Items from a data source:
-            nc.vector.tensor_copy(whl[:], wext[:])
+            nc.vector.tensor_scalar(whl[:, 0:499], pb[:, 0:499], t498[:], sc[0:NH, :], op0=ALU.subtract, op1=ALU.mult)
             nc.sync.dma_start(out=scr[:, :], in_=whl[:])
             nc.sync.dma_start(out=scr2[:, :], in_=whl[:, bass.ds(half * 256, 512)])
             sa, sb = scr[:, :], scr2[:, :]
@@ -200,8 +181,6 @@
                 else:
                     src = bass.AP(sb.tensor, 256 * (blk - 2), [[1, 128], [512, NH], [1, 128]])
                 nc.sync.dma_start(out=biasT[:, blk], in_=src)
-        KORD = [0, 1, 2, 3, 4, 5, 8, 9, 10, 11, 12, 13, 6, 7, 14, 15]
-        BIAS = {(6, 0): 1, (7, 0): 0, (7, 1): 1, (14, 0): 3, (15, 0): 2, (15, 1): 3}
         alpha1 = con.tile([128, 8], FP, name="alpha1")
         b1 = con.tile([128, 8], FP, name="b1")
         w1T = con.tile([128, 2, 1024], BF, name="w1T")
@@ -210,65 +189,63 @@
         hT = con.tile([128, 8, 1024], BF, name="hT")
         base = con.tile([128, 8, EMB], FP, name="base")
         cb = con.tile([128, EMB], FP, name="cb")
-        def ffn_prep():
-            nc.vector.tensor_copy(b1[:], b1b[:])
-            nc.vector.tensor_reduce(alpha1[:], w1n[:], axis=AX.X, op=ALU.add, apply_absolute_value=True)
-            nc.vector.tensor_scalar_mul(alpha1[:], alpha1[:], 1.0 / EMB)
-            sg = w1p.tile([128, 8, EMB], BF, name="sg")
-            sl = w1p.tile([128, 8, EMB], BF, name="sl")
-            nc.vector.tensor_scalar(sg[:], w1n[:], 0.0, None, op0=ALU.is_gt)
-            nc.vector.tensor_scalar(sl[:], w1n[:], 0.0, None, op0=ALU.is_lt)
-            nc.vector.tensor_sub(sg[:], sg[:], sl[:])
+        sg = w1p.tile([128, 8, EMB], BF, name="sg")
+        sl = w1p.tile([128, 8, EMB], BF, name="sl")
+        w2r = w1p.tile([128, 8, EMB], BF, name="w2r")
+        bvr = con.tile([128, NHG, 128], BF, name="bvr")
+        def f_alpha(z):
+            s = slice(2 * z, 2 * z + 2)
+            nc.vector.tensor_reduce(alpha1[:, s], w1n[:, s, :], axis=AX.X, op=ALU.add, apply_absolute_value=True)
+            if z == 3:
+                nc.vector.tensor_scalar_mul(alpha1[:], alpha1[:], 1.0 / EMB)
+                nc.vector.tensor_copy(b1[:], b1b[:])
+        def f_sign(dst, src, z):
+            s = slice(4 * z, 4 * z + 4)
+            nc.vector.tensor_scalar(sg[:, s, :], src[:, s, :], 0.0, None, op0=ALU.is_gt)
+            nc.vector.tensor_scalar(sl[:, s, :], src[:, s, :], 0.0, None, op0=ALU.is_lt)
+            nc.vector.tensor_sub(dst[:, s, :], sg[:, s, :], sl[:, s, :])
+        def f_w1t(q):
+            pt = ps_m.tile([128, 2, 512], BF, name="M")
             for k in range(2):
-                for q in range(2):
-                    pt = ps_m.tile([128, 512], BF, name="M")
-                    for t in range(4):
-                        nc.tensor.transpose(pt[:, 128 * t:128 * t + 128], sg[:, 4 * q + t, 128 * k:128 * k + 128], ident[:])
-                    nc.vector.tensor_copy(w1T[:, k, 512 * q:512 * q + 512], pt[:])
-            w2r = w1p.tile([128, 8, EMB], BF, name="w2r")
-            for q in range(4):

Exercise instructions: After reading the entries above, state how many lines hold the word "None", with no text besides the number.

Exercise solution: 4